Productivity Spillovers Through Labor Mobility

Working Paper: CEPR ID: DP9850

Authors: Tomreiel Heggedal; Espen R. Moen; Edgar Preugschat

Abstract: Do firms have the right incentives to innovate in the presence of productivity spillovers? This paper proposes an explicit model of spillovers through labor flows in a framework with search frictions. Firms can choose to innovate or to imitate by hiring a worker from a firm that has already innovated. We show that if innovation firms can commit to long-term wage contracts with their workers, productivity spillovers are fully internalized. If firms cannot commit to long-term wage contracts, there is too little innovation and too much imitation in equilibrium. Our model is tractable and allows us to analyze welfare effects of various policies in the limited commitment case.

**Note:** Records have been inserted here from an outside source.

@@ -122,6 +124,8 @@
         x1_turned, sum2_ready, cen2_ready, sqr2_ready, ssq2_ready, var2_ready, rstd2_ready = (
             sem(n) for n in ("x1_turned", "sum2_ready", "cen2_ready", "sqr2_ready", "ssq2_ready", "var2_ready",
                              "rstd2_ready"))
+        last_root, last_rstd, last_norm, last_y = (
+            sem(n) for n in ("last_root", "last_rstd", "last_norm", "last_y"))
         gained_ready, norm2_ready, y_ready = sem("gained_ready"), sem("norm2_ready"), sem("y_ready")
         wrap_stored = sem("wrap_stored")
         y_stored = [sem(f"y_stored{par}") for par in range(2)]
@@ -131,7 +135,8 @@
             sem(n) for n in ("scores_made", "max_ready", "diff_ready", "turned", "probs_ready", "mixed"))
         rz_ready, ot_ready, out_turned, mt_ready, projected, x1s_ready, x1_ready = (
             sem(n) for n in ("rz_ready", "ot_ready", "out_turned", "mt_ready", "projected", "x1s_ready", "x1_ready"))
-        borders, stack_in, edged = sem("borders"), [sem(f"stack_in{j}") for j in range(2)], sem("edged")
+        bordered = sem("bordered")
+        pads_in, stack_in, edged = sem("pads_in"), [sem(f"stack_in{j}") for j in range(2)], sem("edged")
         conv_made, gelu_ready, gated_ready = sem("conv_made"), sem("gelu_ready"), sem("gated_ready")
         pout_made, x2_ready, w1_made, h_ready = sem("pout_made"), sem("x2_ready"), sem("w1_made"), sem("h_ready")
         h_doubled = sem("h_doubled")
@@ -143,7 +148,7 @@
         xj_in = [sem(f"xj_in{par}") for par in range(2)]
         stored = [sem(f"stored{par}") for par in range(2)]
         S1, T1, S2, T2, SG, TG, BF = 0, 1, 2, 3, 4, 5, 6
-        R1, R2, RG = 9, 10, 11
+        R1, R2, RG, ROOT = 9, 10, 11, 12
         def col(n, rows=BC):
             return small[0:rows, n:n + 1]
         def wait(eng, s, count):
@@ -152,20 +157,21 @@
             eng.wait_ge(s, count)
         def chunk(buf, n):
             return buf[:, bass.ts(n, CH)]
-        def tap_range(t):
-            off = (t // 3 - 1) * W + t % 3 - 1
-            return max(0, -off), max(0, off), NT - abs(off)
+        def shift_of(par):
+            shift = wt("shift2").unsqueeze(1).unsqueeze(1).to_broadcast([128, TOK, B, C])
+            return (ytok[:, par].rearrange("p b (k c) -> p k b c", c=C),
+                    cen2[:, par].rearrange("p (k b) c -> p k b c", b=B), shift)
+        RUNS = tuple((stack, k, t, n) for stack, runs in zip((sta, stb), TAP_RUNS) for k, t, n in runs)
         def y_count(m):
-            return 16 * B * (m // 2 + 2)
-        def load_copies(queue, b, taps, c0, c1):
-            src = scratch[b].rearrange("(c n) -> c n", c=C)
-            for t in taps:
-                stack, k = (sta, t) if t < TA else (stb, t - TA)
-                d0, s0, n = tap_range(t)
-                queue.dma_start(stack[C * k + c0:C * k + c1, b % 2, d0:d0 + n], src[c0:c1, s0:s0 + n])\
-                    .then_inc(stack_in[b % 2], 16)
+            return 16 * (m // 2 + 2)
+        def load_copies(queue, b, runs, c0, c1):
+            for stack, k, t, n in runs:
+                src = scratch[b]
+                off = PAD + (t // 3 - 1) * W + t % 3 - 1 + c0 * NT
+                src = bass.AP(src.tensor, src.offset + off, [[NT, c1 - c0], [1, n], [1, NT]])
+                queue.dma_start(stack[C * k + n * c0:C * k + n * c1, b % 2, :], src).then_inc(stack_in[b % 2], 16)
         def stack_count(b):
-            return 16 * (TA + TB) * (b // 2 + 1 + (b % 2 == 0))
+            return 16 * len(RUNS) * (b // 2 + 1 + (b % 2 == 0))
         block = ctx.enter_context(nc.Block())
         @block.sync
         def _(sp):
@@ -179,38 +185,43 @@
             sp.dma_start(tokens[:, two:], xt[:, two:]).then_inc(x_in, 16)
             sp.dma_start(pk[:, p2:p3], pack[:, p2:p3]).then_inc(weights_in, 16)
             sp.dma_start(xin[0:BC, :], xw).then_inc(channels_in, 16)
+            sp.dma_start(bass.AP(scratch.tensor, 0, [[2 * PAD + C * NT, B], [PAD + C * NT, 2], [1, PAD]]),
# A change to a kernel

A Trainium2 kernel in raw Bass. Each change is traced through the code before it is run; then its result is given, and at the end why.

We find that subsidizing innovation and taxing imitation improves welfare.Moreover, allowing innovation firms to charge quit fees or rent out workers to imitation firms also improves welfare. By contrast, non-pecuniary measures like covenants not to compete, interpreted as destruction of matches between imitation firms and workers from innovation firms, always reduce welfare.

Keywords: Efficiency; Imitation; Innovation; Productivity; Search Frictions; Spillovers; Worker Flows

JEL Codes: O31; J63; J68; O38


Causal Claims Network Graph

Edges that are evidenced by causal inference methods are in orange, and the rest are in light blue.


Causal Claims

CauseEffect
firms can commit to long-term wage contracts (J41)optimal innovation (O35)
limited commitment of firms (D25)too little innovation (O39)
limited commitment of firms (D25)too much imitation (L15)
subsidies to innovation (O38)improve welfare (I30)
taxes on imitation (H26)improve welfare (I30)
allowing innovation firms to charge quit fees (O31)improve welfare (I30)
covenants not to compete (L49)harm welfare (I30)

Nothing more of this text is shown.